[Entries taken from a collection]
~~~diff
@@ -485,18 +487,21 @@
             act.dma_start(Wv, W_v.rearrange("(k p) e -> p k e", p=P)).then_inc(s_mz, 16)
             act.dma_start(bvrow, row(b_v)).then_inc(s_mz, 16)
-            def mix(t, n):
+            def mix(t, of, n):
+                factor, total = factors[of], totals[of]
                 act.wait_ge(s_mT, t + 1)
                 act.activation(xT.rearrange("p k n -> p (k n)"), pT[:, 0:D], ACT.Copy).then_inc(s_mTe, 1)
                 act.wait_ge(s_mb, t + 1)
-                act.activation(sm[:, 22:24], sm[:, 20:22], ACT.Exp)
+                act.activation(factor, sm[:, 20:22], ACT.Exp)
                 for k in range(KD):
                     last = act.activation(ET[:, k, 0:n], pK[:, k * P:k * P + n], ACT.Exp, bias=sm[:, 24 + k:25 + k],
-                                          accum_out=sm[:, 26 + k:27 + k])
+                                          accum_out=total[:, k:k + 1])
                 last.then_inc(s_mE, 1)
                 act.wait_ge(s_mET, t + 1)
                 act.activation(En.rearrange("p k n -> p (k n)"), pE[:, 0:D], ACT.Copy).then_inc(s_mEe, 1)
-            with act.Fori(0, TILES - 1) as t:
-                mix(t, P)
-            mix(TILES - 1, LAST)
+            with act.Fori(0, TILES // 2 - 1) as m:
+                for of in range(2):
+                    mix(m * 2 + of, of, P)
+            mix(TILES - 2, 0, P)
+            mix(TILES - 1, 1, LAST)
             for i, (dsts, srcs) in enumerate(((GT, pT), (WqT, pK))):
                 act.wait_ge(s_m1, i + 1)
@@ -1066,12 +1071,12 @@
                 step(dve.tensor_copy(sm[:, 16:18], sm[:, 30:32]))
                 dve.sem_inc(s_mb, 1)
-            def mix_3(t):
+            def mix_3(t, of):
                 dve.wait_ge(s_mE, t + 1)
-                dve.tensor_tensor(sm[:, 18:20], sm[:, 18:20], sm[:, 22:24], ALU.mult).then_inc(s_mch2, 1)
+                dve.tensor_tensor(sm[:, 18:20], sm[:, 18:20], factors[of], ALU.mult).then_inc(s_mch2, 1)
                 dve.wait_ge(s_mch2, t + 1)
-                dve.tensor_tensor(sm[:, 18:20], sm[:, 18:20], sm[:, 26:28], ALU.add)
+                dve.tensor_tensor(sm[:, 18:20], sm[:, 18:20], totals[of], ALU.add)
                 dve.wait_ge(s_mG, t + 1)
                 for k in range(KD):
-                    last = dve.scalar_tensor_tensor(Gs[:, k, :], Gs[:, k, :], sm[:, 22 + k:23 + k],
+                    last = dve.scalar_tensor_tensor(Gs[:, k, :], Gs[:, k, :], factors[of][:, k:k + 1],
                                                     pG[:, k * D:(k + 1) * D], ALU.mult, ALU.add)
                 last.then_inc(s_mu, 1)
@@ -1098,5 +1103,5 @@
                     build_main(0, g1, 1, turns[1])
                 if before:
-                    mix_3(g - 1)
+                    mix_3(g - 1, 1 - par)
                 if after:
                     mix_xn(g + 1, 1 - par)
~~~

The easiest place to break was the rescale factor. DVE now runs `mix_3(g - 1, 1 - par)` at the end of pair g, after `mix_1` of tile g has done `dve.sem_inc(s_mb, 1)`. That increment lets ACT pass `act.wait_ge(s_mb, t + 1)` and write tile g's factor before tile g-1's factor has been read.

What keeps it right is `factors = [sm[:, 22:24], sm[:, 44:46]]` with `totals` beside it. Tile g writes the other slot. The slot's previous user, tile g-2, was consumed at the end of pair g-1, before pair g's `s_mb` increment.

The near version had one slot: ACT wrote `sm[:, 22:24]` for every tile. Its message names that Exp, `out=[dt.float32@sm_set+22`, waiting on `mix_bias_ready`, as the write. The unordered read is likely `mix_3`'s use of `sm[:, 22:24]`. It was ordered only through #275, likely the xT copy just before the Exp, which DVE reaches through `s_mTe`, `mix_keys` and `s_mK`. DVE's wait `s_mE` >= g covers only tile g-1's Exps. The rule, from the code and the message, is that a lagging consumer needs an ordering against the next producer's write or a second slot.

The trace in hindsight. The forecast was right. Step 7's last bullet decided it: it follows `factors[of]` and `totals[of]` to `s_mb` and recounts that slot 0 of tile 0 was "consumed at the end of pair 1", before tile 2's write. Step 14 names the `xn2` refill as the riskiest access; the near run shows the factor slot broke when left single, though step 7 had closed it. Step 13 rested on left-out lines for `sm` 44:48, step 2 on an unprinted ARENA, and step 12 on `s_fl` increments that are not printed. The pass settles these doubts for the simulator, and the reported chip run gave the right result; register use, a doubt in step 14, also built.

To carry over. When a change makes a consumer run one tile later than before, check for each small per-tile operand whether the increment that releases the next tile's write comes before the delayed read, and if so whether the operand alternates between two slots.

### [ASSIGNMENT]
Of all the entries above, output exactly the lines between the one holding "The easiest place" and the one holding "What keeps it", inclusive.

### [RESULT BELOW]
The easiest place to break was the rescale factor. DVE now runs `mix_3(g - 1, 1 - par)` at the end of pair g, after `mix_1` of tile g has done `dve.sem_inc(s_mb, 1)`. That increment lets ACT pass `act.wait_ge(s_mb, t + 1)` and write tile g's factor before tile g-1's factor has been read.

What keeps it right is `factors = [sm[:, 22:24], sm[:, 44:46]]` with `totals` beside it. Tile g writes the other slot. The slot's previous user, tile g-2, was consumed at the end of pair g-1, before pair g's `s_mb` increment.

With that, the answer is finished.